Note: I am using awkward version 1.10.3.
So, the general overview is that I have a set of data that is in awkward arrays, and I want to be able to pass this data to a simple feedforward pytorch model. I believe that pytorch doesn't natively handle awkward arrays so I am planning on converting the data to either torch or numpy arrays before passing through to the model. I should also note that whilst the data is stored in awkward arrays, at this point the data is not jagged.

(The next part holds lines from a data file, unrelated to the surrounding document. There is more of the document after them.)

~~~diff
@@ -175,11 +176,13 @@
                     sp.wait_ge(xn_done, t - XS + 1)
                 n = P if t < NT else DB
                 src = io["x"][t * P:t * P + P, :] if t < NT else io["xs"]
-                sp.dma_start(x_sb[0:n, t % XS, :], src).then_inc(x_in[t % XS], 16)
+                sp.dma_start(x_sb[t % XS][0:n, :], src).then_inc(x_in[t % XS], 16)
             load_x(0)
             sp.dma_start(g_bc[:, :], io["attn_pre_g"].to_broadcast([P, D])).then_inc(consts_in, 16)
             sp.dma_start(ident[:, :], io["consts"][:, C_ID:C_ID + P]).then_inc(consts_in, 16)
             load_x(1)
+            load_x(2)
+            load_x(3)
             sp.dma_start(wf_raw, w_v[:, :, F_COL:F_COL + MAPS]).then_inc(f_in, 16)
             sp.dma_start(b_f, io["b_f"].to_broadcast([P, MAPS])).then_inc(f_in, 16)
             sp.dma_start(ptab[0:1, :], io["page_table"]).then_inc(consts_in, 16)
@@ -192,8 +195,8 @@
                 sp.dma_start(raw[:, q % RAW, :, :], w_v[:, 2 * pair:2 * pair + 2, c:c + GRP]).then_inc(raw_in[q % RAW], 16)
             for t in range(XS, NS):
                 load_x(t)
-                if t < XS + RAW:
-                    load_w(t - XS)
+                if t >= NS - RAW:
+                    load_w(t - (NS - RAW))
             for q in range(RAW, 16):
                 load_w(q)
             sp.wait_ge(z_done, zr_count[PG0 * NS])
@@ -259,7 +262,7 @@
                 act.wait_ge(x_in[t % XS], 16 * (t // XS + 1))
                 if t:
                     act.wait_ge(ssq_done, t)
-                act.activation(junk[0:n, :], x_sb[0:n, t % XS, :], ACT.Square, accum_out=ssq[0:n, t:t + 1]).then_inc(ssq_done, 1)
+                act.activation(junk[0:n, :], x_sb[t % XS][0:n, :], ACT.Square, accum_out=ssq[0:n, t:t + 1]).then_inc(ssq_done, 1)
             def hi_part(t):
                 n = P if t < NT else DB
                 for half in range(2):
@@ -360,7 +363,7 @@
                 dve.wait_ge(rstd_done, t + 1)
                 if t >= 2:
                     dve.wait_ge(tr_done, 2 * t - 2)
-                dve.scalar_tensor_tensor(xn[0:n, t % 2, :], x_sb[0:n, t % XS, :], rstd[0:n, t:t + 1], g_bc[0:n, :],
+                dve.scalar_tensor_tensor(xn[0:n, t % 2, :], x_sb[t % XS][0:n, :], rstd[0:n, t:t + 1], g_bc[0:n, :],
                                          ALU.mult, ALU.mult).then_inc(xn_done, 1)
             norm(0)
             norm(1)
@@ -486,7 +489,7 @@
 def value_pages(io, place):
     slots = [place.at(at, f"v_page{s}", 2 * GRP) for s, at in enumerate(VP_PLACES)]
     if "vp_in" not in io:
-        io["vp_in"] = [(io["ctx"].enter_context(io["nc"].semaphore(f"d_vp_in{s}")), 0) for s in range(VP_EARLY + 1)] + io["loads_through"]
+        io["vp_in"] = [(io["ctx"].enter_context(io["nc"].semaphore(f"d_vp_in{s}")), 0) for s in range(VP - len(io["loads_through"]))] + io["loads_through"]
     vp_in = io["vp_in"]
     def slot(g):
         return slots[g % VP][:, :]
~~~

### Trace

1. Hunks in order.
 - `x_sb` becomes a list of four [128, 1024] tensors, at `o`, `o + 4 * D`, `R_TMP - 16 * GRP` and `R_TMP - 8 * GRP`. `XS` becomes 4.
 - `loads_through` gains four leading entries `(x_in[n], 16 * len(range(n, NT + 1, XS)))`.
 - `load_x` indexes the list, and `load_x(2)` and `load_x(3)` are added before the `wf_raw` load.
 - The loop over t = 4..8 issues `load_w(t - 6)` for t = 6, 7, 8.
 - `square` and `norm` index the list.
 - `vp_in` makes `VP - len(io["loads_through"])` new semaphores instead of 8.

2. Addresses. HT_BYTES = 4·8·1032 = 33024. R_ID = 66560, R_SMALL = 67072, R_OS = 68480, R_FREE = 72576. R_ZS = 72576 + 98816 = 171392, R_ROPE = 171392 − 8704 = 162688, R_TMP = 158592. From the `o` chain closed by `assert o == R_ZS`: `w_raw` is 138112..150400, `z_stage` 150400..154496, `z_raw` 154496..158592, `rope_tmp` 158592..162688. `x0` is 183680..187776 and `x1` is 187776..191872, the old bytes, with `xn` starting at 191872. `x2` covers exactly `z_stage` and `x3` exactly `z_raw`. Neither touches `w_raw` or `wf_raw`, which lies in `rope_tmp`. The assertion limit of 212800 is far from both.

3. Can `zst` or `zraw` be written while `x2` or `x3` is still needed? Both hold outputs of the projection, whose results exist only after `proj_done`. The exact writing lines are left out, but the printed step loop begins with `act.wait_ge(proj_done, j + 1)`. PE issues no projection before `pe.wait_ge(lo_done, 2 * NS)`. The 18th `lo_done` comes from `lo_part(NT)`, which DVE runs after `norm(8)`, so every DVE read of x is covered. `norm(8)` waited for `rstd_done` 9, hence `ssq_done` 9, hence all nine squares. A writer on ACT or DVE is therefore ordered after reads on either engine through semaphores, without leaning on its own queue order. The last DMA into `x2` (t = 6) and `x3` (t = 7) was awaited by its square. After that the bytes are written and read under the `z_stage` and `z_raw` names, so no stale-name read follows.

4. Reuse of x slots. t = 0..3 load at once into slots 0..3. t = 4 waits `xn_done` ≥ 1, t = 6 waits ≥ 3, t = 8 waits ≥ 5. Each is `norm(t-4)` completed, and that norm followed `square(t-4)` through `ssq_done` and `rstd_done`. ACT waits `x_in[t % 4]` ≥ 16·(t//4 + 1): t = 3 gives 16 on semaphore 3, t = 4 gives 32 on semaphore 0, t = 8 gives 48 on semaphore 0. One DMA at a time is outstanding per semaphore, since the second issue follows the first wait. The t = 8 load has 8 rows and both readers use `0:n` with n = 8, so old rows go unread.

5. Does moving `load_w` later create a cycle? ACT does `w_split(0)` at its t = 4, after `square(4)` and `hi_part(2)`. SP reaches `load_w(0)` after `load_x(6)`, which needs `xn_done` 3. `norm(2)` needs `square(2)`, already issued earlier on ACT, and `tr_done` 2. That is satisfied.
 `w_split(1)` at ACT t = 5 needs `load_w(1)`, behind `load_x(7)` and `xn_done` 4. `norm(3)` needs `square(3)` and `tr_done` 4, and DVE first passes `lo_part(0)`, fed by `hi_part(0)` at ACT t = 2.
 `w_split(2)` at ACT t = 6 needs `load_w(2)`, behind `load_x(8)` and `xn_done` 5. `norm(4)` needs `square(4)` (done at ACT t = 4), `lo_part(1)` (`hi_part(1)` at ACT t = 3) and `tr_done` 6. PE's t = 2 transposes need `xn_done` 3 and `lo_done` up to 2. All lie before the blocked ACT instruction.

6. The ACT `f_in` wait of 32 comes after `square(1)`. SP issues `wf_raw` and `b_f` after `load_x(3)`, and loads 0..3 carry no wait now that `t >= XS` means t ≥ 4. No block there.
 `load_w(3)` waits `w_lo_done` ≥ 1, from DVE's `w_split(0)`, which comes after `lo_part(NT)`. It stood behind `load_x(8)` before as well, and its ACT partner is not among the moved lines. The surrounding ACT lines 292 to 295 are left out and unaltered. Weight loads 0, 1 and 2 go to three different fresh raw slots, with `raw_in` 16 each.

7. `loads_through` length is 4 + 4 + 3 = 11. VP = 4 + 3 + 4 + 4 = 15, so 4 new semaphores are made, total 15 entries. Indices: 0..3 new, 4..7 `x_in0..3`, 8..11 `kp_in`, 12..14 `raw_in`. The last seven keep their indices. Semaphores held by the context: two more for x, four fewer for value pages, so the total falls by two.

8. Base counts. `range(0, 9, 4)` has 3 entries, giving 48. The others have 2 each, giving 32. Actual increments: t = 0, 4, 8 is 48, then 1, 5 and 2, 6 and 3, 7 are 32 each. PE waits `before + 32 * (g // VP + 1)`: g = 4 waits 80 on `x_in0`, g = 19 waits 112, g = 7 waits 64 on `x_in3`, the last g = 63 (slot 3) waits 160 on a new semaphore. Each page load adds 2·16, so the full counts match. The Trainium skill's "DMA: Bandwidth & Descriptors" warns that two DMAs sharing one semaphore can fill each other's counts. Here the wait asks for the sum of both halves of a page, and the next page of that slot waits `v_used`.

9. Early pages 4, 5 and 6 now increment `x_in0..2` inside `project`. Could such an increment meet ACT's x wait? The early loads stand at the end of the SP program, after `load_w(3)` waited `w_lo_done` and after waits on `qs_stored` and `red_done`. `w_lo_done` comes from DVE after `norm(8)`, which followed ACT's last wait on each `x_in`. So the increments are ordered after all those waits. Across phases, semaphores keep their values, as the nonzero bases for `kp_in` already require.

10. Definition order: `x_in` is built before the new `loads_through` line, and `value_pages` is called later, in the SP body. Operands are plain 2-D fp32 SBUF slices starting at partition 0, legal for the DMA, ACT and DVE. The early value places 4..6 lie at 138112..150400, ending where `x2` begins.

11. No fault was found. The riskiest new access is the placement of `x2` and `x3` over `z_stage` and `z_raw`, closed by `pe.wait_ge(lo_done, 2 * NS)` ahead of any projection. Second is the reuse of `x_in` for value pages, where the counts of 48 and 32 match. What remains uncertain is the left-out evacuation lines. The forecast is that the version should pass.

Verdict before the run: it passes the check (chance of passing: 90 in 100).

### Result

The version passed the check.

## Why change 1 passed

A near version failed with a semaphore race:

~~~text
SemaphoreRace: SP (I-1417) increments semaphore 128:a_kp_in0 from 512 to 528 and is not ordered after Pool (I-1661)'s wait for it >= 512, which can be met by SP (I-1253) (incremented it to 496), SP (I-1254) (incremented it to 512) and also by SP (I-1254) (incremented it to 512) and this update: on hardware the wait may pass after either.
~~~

Here is an example of the input data and of what I am looking for:
import awkward as ak
import numpy as np
import torch
arr = ak.Array({"MET_pt" : [0.0, 100.0, 20.0, 30.0, 4.0],
"MET_phi" : [0, 0.1, 0.2, 0.3, 0.4],
"class" : [0, 1, 0, 1, 0]})
# These are my input features
x = arr[['MET_pt', 'MET_phi']]
# These are my class labels
y = arr['class']
#
## Here would be the code converting to torch tensors
#
x_torch = torch.tensor([[0, 0], [100, 0.1], [20, 0.2], [30, 0.3], [4, 0.4]])
y_torch = torch.tensor([0, 1, 0, 1, 0])
However, I cannot find an easy way to convert x from the awkward arrays to the torch arrays. I can easily convert y to torch tensors by simply doing:
torch.tensor(y)
> tensor([0, 1, 0, 1, 0])
But I am unable to do this for the x array:
torch.tensor(x)
> TypeError: object of type 'Record' has no len()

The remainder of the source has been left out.